Saturday, November 11, 2006

Fukui's itchy trigger finger

It seems that while Prime Minister Abe is busy fending off opposition attacks in the Diet on nuclear weapons, Fukui Toshihiko, the president of the Bank of Japan, has been signaling that the BoJ will be raising interest rates again soon, this despite ambiguous signs about the strength of Japan's recovery.

There are serious questions whether the time is right for Japan to rise its interest rates again, as this interview in the FT with Finance Minister Omi Koji by David Pilling and Martin Wolf indicates. This bit is of particular interest:

Paul Sheard, global chief economist at Lehman Brothers, said he was concerned that Japan's economic authorities were applying the brakes at the wrong time. "The big picture in Japan is that deflation continues and monetary and fiscal policy are both being tightened," he said. "I challenge you to find any textbook where that is described as an optimal policy mix."

Of course, economics textbooks are far from infallible. Nevertheless, the point is a good one.

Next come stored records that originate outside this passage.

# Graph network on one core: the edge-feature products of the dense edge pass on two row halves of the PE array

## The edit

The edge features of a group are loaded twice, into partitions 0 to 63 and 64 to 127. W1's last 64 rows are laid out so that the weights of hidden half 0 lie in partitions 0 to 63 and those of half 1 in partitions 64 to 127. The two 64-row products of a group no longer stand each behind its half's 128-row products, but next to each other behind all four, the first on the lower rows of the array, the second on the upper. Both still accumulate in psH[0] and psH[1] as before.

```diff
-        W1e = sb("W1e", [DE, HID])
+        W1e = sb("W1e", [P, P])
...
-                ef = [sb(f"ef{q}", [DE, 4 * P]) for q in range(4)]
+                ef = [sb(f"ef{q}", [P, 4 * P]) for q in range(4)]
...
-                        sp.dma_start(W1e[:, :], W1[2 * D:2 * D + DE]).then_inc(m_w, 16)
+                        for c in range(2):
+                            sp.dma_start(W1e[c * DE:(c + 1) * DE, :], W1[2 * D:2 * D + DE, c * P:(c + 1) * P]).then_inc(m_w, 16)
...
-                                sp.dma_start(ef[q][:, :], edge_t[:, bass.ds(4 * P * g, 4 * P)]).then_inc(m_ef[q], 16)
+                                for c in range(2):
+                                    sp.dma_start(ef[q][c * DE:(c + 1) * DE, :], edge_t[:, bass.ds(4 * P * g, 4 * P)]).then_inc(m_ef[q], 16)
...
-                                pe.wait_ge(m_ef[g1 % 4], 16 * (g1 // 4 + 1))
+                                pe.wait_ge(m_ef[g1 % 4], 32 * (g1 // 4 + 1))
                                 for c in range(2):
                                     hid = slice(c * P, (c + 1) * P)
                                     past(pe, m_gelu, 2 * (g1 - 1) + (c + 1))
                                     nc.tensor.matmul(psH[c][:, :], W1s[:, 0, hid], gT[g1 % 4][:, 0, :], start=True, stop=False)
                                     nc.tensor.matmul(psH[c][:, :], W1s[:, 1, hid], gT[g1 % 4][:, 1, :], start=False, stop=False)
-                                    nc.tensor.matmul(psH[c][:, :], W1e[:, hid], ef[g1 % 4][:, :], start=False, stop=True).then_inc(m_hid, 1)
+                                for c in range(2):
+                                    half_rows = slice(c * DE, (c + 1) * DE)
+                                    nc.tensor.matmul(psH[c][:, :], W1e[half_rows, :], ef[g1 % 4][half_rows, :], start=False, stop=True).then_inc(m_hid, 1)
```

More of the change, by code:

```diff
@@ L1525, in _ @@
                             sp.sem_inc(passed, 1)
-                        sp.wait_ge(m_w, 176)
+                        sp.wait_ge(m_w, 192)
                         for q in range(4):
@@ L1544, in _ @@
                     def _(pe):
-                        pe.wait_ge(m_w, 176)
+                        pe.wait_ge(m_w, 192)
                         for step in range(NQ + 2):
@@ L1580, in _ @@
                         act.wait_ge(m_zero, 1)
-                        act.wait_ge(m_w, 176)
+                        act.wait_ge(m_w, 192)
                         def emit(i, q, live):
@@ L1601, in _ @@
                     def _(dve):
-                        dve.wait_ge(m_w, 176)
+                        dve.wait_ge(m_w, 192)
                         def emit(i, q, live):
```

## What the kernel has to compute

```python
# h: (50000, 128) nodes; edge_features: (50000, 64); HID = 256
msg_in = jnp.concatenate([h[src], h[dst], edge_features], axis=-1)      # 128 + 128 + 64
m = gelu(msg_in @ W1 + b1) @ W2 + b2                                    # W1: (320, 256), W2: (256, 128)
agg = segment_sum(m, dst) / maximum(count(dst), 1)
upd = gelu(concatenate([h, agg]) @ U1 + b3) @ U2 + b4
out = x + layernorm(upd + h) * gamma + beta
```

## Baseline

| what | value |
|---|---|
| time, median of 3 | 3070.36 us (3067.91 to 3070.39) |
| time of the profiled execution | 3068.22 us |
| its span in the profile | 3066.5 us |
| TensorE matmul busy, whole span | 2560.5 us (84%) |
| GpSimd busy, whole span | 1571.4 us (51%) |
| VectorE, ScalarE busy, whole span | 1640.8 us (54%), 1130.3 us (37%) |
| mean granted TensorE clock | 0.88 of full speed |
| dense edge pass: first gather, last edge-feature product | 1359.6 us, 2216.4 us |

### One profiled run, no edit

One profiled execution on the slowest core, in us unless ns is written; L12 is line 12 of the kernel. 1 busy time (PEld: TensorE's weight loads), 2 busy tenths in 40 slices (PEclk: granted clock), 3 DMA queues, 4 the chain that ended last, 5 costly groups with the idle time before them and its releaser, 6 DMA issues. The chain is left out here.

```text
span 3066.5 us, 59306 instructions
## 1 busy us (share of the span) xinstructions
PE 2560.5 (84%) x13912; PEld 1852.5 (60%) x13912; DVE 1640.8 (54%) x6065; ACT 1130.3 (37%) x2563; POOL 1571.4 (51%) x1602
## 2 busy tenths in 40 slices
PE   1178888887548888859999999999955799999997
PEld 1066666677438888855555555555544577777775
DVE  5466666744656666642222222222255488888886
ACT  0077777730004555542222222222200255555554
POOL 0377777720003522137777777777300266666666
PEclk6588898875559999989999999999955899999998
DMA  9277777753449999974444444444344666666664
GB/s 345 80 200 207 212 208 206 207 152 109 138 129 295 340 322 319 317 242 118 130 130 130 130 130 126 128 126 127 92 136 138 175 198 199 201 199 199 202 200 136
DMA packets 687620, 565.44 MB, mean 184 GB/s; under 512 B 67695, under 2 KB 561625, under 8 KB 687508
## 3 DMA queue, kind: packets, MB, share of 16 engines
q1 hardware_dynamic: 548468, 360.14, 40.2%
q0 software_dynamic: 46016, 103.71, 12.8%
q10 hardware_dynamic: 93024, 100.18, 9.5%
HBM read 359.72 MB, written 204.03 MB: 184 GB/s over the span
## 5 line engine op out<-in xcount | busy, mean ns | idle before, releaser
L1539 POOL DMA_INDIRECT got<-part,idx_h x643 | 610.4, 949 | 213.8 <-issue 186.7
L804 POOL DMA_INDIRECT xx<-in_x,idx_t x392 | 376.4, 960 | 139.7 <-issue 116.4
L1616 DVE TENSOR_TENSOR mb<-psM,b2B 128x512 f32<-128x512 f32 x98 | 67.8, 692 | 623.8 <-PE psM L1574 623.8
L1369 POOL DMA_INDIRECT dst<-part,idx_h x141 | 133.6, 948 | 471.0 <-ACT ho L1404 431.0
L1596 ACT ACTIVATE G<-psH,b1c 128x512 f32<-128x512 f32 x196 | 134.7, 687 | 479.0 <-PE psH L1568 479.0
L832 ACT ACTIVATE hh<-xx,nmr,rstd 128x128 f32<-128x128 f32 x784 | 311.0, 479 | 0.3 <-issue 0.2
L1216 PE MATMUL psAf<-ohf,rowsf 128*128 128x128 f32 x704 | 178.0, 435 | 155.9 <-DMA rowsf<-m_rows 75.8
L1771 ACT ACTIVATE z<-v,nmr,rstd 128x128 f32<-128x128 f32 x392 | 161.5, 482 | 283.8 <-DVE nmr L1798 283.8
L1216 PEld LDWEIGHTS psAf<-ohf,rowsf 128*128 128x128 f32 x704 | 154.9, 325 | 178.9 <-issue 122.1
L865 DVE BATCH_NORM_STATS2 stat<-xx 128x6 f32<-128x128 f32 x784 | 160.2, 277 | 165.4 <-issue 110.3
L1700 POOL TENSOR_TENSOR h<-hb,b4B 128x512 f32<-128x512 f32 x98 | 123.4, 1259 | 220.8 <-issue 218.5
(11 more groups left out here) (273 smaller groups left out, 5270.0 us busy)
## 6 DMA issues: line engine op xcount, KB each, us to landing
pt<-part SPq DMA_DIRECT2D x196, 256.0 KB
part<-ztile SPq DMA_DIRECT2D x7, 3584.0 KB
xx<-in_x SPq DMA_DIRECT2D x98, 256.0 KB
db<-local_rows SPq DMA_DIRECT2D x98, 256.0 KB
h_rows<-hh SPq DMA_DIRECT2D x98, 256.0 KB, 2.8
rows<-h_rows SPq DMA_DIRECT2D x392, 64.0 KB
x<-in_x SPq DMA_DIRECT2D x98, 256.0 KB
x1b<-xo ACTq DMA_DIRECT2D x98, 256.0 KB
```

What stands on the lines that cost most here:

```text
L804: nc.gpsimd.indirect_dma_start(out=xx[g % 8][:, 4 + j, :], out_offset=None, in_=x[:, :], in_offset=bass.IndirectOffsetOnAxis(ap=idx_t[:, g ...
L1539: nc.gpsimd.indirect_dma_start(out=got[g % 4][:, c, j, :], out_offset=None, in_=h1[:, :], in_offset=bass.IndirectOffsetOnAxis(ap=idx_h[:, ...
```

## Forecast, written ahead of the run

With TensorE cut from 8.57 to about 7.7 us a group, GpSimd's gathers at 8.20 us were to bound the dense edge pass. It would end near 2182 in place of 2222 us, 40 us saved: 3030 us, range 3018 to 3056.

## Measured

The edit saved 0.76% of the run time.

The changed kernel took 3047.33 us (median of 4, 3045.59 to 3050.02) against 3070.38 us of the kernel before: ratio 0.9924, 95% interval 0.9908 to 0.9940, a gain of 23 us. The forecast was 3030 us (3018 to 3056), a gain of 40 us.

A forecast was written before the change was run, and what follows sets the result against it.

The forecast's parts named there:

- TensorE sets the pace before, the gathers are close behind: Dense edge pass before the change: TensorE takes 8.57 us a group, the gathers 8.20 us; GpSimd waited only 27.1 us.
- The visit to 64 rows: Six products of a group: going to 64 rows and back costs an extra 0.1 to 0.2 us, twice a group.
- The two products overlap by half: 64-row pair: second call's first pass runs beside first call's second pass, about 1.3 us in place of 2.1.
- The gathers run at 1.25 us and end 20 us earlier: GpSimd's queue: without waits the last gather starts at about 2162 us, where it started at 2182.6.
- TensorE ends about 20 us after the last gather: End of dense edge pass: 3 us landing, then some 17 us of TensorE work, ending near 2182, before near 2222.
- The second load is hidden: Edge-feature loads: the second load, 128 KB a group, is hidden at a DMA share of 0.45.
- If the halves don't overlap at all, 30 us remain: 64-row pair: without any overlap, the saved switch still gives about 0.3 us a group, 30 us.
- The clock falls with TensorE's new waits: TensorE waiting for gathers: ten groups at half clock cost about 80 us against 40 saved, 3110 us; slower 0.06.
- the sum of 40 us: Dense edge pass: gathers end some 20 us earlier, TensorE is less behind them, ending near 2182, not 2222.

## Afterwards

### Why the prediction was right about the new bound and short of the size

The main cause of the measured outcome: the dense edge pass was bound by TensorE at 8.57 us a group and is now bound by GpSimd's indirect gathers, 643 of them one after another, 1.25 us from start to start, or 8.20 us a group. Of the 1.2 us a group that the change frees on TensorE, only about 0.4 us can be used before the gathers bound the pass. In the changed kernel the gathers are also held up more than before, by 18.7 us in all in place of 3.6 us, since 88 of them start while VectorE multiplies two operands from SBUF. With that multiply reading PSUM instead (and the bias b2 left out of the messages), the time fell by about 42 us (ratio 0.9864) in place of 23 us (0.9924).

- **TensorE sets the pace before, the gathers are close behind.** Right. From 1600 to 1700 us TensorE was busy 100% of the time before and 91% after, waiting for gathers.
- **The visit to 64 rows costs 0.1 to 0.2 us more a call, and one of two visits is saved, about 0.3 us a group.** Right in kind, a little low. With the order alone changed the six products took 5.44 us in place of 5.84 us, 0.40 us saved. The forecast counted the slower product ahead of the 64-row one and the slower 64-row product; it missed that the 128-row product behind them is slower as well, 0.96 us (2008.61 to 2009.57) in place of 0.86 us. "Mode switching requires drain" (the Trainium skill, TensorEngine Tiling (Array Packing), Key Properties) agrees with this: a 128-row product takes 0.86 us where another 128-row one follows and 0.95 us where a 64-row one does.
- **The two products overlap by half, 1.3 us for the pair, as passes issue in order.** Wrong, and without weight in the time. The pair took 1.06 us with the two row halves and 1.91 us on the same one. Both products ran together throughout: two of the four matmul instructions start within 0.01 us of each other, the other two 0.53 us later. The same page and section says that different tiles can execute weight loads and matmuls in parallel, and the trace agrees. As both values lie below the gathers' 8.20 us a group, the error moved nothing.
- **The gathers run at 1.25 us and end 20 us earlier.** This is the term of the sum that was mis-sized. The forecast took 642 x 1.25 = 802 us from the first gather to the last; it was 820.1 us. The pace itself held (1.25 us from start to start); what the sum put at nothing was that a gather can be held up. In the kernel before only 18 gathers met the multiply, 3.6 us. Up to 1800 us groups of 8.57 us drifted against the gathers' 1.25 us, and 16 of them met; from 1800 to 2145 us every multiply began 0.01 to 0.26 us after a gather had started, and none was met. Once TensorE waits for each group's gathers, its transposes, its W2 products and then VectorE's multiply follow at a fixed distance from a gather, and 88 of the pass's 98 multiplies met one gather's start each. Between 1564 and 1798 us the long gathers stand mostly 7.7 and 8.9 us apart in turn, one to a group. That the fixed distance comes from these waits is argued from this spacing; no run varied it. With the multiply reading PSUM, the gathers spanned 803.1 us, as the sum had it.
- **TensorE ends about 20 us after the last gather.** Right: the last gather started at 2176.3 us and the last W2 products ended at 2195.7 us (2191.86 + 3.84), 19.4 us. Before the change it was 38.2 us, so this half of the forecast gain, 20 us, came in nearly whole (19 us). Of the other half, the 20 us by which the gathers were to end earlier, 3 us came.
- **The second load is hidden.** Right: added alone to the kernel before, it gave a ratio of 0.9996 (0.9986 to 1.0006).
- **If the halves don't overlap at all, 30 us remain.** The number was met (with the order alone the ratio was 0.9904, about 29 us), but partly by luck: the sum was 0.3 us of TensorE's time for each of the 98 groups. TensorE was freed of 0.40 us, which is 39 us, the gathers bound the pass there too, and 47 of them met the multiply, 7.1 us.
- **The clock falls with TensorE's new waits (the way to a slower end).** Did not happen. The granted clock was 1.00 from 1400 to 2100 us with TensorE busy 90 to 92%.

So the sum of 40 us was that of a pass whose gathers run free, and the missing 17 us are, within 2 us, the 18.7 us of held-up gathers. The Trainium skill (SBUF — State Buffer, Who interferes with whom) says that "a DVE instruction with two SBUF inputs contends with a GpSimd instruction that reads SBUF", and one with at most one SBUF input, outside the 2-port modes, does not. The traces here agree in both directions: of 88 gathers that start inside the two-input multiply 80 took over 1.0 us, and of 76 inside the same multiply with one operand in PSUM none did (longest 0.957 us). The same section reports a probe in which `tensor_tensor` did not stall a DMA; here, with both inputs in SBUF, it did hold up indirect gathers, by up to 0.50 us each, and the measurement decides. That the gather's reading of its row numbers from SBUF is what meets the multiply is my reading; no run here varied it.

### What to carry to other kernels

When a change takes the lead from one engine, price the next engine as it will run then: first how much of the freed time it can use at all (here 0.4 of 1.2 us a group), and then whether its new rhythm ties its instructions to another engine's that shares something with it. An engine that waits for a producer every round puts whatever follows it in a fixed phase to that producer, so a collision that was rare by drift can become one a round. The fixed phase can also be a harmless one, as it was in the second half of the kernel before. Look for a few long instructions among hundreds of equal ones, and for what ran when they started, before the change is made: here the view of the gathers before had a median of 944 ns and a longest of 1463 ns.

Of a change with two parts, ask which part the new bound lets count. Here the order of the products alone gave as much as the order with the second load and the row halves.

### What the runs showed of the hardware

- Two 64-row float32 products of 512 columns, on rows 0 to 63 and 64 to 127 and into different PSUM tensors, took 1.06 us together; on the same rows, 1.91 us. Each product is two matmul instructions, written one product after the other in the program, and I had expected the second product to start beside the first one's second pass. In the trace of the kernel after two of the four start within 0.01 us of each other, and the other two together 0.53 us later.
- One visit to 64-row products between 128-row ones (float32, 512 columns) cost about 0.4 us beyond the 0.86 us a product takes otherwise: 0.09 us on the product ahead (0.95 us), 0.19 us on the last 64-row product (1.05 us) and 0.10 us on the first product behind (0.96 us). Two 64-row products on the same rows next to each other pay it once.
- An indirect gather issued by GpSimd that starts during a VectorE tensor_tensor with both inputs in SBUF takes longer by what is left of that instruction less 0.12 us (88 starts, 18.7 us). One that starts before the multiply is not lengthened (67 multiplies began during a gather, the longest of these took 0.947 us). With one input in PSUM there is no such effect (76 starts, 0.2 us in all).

This remark is interesting in light of the Abe Cabinet's latest push to trim the budget. Reducing Japan's colossal deficit -- in part the product of pump priming in the depths of Japan's "lost decade" -- is a necessary and long-term task for Japan's government (previously discussed here). Because the government is committed to contractionary fiscal policy for the indefinite future, however, the BoJ must exercise extreme caution in its monetary policy decisions in the coming year. Anything more than a light tap on the brakes could bring the Japanese recovery to a screeching halt.

One impact of an interest-rate hike that overshoots the mark could be an unwinding of the carry trade -- moves by global investors to take advantage of Japan's low interest rates to buy cheap yen and then turn around and sell it for currencies with better returns (i.e., higher interest rates). As this article in the FT suggests, interest rate hikes designed to preempt inflation could have the perverse consequence of leading yen to flow back into Japan, raising the exchange rate, which would likely have severe consequences for Japan's economic recovery. But then, I am probably the wrong member of my family to ask about the carry trade.

The data on the course of Japan's recovery is probably too mixed at the moment to make a firm judgment as to its sustainability, and the BoJ may be acting a bit too hasty to be assuming that the next two years will see growth continue unhindered.

Politically speaking, I wonder whether Japan's new air of confidence could survive a serious economic downturn. At the same time, though, a downturn could obviate the need to consider a consumption tax hike, about which Mr. Abe has determined no decision will be made until autumn 2007, after the Upper House elections.